This paper considers the analysis of structures with nonlocal damping, where the reaction force at any point is obtained as a weighted average of state variables over a spatial domain. The model yields an integro-differential equation, and obtaining closed form solutions is only possible for a limited range of boundary conditions by the transfer function method. Approximate solutions using the Galerkin method for beams are presented for typical spatial kernel functions, for a nonlocal viscoelastic foundation model. This requires the approximation of the displacement to be defined over the whole domain.

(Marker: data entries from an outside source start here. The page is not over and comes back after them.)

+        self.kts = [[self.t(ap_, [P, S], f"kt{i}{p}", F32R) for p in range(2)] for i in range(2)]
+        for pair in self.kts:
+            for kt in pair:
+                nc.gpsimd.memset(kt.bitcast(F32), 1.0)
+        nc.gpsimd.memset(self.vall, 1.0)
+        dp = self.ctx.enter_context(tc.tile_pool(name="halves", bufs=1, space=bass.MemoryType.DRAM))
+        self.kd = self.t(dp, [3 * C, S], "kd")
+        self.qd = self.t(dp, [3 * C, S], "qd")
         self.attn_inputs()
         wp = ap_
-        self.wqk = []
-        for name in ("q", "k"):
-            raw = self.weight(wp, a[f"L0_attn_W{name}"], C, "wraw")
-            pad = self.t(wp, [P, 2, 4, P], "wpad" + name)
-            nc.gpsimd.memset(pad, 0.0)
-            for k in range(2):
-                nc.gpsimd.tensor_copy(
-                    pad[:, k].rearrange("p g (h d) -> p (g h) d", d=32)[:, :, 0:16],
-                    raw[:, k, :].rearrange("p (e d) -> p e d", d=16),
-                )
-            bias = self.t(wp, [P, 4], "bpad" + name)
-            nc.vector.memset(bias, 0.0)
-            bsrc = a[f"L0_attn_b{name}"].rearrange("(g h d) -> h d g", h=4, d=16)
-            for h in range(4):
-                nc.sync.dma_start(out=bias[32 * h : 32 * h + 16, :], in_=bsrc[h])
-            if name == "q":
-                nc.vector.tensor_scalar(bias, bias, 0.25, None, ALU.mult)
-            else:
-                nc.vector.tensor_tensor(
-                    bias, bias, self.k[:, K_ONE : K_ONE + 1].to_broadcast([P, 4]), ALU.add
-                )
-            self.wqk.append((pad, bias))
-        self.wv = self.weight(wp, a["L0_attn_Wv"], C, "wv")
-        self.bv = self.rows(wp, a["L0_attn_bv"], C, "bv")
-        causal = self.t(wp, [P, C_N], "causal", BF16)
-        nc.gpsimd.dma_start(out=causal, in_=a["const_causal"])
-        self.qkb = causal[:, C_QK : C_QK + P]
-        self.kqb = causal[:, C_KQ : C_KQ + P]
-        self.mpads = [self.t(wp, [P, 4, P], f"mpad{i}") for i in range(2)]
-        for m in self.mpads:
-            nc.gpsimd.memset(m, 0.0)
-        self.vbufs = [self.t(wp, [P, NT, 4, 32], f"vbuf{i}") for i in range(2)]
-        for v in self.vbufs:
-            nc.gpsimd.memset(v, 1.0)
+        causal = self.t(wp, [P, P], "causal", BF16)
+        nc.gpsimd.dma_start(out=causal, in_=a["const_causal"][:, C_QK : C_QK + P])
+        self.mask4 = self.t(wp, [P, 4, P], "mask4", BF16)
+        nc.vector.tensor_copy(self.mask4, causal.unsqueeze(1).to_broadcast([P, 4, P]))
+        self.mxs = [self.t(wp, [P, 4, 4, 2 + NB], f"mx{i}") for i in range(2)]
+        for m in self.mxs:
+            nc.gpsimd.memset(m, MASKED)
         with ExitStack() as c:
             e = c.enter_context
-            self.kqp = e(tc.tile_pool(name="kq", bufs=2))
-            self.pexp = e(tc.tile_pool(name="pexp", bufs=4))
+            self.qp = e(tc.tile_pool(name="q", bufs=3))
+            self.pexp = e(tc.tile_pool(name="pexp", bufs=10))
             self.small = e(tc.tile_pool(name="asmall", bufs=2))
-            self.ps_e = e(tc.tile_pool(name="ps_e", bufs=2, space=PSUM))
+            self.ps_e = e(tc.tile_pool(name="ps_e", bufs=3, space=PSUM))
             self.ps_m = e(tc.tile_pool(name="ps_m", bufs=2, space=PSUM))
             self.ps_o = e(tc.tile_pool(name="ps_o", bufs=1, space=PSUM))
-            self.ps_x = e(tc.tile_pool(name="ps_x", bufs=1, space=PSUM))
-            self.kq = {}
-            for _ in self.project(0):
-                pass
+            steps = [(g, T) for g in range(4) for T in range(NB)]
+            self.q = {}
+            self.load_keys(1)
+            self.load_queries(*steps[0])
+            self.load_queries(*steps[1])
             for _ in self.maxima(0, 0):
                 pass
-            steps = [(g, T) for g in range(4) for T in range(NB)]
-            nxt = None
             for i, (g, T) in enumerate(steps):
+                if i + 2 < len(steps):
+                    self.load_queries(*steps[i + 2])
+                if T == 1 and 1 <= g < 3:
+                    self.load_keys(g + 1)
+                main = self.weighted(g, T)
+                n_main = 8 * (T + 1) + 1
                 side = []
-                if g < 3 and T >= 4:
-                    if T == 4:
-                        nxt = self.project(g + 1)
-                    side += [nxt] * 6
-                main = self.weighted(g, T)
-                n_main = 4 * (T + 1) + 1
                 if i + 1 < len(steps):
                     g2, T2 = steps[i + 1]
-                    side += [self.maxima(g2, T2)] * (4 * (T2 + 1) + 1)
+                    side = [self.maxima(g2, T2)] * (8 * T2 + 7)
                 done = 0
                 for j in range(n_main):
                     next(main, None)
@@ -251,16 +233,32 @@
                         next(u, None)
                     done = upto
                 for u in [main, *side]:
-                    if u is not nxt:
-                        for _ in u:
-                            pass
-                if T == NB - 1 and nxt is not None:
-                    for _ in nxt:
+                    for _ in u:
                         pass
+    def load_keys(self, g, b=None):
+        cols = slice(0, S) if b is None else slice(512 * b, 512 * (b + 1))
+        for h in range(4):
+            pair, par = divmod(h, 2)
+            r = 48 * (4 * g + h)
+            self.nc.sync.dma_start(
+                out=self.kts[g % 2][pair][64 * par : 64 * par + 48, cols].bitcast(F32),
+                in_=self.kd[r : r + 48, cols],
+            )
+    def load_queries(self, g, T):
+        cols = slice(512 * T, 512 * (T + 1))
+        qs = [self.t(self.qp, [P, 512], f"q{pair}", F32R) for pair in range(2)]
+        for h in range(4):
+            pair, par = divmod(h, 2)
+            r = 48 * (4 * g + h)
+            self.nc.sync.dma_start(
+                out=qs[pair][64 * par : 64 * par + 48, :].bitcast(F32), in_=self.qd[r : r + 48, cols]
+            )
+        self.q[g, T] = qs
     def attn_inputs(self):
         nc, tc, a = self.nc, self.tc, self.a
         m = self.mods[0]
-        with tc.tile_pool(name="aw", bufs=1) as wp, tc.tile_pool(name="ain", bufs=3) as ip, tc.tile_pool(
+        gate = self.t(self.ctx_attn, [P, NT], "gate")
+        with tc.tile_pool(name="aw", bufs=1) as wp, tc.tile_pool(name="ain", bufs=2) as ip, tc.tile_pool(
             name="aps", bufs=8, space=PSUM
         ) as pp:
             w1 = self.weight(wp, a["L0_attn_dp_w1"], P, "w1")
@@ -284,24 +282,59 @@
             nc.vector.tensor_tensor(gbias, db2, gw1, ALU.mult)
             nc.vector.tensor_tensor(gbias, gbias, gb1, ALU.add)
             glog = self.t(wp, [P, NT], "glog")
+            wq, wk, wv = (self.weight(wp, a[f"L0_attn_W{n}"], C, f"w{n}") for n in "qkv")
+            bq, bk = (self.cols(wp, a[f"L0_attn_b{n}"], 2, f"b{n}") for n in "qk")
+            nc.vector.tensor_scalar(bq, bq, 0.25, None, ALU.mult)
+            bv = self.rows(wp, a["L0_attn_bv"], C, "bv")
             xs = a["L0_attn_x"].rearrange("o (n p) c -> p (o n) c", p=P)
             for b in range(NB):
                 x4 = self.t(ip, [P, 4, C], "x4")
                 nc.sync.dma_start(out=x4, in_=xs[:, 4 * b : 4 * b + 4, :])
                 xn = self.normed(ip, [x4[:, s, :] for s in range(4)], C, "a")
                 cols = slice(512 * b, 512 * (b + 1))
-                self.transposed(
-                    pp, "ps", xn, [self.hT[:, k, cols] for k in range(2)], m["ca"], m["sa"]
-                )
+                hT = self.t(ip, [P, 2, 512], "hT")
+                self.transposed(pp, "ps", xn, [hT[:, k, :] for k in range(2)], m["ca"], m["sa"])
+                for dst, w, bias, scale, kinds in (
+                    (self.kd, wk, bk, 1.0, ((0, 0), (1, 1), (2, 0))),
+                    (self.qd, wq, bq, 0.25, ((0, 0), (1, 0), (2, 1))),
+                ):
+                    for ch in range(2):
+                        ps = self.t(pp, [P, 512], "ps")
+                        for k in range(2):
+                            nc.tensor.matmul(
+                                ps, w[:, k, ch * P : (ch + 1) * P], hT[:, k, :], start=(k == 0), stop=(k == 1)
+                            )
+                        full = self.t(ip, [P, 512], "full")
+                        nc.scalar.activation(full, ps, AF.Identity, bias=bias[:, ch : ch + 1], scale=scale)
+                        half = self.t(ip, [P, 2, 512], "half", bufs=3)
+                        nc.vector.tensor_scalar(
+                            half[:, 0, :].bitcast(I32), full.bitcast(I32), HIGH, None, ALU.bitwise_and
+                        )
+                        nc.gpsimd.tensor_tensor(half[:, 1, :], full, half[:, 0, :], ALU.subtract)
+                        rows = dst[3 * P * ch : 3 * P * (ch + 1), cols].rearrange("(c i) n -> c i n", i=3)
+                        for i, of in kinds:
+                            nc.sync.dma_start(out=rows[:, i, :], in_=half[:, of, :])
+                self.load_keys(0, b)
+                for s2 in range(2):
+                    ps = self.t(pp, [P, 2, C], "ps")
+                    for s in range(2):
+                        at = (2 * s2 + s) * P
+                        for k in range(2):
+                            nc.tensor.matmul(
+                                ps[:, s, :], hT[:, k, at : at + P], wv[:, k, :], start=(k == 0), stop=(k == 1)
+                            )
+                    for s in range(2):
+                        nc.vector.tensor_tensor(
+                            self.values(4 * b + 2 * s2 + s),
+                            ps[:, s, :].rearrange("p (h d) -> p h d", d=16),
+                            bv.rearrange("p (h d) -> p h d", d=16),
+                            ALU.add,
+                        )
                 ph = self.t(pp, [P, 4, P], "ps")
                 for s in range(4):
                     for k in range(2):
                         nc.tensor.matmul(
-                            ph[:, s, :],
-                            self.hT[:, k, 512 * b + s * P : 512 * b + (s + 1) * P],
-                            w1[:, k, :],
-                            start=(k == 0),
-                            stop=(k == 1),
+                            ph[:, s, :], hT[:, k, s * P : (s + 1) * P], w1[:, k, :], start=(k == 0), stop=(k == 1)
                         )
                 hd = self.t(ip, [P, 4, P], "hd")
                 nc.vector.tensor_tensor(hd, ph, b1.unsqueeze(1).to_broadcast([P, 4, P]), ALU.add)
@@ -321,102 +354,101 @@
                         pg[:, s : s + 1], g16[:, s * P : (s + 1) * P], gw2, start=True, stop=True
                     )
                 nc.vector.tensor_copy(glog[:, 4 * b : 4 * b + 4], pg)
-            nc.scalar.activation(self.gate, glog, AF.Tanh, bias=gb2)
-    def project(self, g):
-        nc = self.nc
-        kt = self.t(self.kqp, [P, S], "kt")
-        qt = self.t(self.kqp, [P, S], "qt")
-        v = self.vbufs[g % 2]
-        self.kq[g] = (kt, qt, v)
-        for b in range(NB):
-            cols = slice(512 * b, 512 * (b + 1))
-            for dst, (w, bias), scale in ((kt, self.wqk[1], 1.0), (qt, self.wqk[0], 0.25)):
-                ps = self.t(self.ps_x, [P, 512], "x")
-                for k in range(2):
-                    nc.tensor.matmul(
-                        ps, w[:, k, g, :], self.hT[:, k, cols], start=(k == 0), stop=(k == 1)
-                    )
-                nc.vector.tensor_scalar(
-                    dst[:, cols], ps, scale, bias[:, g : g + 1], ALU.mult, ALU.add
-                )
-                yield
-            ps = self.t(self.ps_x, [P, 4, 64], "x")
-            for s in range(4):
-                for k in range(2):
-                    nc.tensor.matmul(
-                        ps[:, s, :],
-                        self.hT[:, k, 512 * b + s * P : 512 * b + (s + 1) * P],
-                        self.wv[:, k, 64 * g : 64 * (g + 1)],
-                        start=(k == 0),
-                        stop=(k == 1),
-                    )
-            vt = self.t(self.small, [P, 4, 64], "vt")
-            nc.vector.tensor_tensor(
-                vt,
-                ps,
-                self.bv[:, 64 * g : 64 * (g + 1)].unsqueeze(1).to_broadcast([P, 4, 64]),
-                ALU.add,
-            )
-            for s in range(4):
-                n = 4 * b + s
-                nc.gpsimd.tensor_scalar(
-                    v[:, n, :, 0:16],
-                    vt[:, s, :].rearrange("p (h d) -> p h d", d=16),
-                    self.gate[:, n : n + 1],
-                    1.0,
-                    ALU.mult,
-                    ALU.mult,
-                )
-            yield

To treat more complicated problems with variable damping parameters, non-uniform section properties, intermediate supports or arbitrary boundary conditions, a finite element method for beams is developed. However, in nonlocal damping models, nodes remote from the element do have an effect on the energy expressions, and hence the damping matrix is no longer block diagonal. The expressions for these direct and cross damping matrices are obtained for separable spatial kernel functions. The approach is demonstrated on a range of examples.

Paper Details

Date Published: 17 March 2006
PDF: 8 pages
Proc. SPIE 6169, Smart Structures and Materials 2006: Damping and Isolation, 61690V (17 March 2006); doi: 10.1117/12.658025
Show Author Affiliations
Yongjun Lei, National Univ. of Defense Technology (China)
Michael I. Friswell, Univ. of Bristol (United Kingdom)
Sondipon Adhikari, Univ. of Bristol (United Kingdom)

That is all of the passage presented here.